I spent some time doing a precursory review of Uber's Cadence product. After a minor issue, I was able to get it running locally on my MacBook Pro. Here are my thoughts:

+ Created by the authors of Amazon's Simple Workflow Service (SWF) and Written in Go (compiled)
+ Fault-obvious design
+ Scalable
+ Supports multiple languages for the worker logic: Go, Java, Python, Ruby, .NET
+ Workflows / workers can be written in Go (compiled)
+ Utilizes Apache Thrift / gRPC
+ Handles external-to-internal communication via Signals (better than Airflow)
- Go client samples can be verbose / boilerplate-y (but that's just Go in general)
- Poor Web UI. Though you are encouraged to write your own REST API to provide programmatic control over your workflows / workers
- Learning curve may be steep for Python developers unfamiliar with Go
- Cadence community not as established or as large as Airflow community

I found this blog post to be a good source: Building your first Cadence workflow.

Here are some Cadence vs. Airflow points:

Airflow requires you to express workflows in python, as oppose to Cadence which is language agnostic.

Airflow seems to compute the graph statically and persist it in SqlAlchemy based store (MySQL or Postgres). Cadence just maintains workflow state as mutable state and append-only list of events stored in Cassandra. Our Persistence layer is pluggable but today we only provide Cassandra based persistence implementation.

Cadence provides atmost once task dispatch guarantee, meaning either the task is delivered to worker or it will timeout. Giving an opportunity to workflow logic to either retry the task or run some compensation logic. I didn't find any details on Airflow around those. My guess it provides atleast once guarantee meaning all your tasks need to be idempotent.

I didn't see any perf and scale numbers for Airflow, but considering it is backed by MySQL I have a feeling it will have limitations around number of active workflows and workflow executions per second. Cadence is backed by Cassandra and we are targeting much larger scale both in the terms of large number of active workflows and workflow executions per second.

Airflow seems to have pretty good experience around managing visualizing pipelines. Cadence only provides bare bones visibility API

– From https://github.com/uber/cadence/issues/331#issuecomment-324688649

Airflow executes a static DAG. The DAG is generated by code by cannot be mutated during execution. Cadence executes the workflow code directly which gives unlimited possibilities. For example Airflow has a hard time with the following scenario: read a number of partitions, execute an activity for each partition, wait for 80% of activities to complete then cancel the rest and execute upload results activity. This would be a pretty trivial Cadence workflow to implement.

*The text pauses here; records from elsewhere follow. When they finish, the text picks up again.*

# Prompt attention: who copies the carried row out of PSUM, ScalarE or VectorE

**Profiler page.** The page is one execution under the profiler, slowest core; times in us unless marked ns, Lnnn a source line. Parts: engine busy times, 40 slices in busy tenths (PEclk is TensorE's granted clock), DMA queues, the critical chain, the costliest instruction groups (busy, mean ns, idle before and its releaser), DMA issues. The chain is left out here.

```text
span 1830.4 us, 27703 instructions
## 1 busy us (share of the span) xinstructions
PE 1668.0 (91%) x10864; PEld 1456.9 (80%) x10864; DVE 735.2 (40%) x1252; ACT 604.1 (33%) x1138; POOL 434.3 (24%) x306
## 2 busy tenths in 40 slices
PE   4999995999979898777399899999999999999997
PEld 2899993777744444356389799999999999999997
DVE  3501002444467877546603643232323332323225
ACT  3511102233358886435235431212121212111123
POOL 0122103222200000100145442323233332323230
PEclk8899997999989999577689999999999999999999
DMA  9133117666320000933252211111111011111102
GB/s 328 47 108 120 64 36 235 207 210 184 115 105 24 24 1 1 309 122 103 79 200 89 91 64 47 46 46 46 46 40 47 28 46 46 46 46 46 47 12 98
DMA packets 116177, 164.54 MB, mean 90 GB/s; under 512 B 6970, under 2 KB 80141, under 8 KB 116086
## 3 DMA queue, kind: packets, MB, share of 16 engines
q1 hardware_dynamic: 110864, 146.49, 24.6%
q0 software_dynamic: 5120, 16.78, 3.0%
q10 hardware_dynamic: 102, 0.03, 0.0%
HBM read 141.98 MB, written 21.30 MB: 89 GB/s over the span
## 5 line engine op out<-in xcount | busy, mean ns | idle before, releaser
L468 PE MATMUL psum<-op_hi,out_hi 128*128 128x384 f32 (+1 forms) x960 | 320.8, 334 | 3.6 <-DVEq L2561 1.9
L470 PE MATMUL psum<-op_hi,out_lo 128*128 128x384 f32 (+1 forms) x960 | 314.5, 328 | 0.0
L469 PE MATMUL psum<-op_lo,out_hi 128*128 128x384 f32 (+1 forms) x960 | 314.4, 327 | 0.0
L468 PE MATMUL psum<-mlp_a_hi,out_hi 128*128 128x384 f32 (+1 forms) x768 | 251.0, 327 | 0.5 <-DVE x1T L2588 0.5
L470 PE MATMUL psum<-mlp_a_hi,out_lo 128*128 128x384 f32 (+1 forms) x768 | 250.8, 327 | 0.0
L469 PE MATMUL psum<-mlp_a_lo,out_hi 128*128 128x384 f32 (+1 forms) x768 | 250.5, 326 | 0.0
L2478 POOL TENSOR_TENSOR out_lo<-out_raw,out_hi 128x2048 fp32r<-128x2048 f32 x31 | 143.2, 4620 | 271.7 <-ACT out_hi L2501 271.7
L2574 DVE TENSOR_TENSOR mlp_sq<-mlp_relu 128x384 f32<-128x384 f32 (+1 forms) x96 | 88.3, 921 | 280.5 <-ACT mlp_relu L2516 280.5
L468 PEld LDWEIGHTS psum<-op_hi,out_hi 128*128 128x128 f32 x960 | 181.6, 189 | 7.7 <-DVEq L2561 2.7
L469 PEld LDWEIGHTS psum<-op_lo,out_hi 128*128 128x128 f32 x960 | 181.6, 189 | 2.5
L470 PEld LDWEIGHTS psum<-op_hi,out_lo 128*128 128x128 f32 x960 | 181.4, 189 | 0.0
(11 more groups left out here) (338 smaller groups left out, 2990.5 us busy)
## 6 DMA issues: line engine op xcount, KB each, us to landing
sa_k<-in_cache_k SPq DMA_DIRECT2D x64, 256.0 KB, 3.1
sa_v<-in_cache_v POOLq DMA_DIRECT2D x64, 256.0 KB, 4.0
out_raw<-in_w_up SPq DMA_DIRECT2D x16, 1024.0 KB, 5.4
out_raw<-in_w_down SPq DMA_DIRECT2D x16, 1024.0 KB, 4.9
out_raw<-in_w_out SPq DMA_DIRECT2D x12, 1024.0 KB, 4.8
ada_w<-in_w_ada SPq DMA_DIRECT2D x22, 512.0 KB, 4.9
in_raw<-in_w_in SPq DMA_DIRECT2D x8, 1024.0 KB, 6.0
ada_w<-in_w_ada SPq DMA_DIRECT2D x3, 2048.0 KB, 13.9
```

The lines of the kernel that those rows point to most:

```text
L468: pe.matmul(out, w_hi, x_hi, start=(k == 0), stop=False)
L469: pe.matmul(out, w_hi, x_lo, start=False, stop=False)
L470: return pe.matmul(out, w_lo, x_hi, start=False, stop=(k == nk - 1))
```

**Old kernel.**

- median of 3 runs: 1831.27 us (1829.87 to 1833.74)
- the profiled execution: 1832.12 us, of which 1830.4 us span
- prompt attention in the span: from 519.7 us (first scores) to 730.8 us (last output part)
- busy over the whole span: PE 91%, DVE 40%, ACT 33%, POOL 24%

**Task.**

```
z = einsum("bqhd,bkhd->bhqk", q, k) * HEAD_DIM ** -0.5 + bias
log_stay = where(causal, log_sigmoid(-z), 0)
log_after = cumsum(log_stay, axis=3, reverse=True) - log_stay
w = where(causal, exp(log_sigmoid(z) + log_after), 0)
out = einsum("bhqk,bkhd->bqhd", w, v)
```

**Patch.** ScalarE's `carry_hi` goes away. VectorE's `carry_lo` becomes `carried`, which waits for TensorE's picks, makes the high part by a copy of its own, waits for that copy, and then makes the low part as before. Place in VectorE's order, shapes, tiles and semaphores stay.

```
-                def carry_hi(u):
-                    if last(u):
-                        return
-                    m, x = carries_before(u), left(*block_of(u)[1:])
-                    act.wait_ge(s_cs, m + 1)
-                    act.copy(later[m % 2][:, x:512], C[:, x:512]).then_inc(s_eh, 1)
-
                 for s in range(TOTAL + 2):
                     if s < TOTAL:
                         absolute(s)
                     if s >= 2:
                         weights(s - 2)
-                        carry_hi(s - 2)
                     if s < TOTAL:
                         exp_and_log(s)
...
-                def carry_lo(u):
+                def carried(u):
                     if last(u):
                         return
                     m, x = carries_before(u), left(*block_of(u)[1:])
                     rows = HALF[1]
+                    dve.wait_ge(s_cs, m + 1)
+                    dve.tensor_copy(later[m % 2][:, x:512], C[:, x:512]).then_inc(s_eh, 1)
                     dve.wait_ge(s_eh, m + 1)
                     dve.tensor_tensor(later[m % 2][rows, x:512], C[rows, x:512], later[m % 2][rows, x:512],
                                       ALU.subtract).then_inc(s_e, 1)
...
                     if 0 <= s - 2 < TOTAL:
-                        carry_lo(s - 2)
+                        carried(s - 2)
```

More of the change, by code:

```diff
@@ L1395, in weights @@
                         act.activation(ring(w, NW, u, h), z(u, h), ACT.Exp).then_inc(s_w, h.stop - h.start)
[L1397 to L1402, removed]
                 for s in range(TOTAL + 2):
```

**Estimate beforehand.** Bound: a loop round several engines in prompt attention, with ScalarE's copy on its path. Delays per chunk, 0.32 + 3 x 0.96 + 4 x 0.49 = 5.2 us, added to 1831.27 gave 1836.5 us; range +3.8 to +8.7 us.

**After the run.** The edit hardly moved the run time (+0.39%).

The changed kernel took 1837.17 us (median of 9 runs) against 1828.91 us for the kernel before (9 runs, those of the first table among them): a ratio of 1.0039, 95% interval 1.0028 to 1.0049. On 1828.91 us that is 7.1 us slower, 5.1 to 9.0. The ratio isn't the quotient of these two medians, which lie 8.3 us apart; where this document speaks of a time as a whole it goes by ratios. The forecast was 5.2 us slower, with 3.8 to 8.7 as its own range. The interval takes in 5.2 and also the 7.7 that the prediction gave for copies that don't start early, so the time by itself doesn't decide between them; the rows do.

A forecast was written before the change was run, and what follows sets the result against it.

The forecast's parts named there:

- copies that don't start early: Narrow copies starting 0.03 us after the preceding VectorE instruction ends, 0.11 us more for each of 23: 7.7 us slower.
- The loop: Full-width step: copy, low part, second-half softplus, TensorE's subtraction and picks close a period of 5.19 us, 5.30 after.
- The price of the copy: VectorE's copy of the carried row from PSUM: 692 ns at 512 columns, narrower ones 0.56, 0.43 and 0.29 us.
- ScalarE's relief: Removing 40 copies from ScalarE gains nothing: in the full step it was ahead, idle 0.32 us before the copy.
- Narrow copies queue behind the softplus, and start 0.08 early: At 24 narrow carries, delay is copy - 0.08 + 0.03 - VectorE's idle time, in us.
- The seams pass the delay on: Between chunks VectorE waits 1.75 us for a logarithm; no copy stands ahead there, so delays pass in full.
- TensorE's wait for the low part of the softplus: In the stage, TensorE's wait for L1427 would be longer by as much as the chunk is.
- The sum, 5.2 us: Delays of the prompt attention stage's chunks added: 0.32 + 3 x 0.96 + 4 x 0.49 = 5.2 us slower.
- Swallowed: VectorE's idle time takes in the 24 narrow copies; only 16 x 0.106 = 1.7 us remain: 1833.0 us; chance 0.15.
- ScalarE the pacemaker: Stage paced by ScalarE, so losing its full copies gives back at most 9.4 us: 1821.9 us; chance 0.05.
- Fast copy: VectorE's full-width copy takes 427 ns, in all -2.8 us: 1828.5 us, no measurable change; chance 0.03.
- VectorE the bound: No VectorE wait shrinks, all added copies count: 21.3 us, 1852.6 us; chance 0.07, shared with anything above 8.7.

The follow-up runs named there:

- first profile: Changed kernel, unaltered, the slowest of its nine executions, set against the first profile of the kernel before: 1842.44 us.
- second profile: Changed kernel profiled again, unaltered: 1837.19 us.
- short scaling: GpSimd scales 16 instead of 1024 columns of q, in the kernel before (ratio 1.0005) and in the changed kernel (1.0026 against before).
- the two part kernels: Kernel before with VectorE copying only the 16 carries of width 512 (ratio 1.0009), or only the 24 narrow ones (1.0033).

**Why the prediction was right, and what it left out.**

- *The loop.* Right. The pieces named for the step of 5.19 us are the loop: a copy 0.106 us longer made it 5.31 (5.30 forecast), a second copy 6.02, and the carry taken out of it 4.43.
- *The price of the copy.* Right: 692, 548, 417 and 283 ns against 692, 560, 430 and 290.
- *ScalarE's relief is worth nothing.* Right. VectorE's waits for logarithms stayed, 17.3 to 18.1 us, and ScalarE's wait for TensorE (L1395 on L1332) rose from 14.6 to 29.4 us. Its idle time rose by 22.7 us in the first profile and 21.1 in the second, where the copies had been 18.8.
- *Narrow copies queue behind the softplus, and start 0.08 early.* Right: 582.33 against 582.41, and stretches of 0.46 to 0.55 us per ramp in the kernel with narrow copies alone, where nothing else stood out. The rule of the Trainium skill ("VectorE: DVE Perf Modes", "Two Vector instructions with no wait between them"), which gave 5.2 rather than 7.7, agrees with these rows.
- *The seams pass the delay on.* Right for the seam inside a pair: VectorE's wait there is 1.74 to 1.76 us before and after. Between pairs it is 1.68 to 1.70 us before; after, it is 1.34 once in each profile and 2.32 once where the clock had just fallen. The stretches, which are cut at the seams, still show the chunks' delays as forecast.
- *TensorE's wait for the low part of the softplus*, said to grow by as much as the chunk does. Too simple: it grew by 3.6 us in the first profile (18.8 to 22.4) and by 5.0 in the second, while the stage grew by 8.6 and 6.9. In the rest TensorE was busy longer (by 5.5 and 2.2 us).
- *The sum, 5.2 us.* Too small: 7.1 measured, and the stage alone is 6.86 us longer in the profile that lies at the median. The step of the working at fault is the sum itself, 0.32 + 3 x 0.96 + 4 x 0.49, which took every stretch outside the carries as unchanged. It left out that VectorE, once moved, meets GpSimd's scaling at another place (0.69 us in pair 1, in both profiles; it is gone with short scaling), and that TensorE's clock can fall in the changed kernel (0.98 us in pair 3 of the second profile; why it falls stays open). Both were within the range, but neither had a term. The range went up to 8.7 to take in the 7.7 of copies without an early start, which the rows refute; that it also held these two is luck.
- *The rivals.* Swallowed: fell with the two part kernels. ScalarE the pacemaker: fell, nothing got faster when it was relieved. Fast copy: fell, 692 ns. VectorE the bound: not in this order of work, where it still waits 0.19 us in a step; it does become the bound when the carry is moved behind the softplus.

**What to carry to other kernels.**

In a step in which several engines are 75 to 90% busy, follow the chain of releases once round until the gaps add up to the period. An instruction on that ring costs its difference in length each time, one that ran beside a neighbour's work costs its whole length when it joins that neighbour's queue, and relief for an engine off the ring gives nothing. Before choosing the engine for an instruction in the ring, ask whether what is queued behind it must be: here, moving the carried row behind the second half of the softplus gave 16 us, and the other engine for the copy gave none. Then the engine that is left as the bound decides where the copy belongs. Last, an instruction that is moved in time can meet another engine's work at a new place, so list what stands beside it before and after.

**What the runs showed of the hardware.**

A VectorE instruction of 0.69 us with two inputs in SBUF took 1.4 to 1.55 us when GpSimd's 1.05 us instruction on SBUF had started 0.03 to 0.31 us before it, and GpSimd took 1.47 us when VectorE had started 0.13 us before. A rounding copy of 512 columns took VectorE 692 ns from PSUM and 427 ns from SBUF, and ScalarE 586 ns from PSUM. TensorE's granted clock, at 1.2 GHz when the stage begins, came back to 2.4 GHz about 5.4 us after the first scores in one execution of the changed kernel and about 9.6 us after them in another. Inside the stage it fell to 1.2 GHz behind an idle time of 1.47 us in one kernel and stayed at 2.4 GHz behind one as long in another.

Airflow has pretty limited scalability. Cadence was built as a highly scalable cloud service from the beginning. It was tested up to 200 million parallel workflows and 10+k events per second. But it can go much higher given more hardware.

Airflow is Python only. Cadence already supports writing workflows and activities in Go and Java. Python and C# clients are under active development. Any other language clients can be added.

I'm biased, but I think programming languages are much cleaner way to specify complex business logic over DAGs or any other JSON/XML/YAML based languages.

Cadence supports unlimited number of internal queues to routing activities to workers. This supports a lot of cool scenarios like routing tasks to specific boxes or pools of machines.

Cadence supports cross-dc (cross region in Amazon terminology) asynchronous replication. So even a complete region outage wouldn't bring down a system.

– From https://www.reddit.com/r/golang/comments/d2vv1p/ubercadence_cadence_is_a_distributed_scalable/f00ewxd

I hope this helps!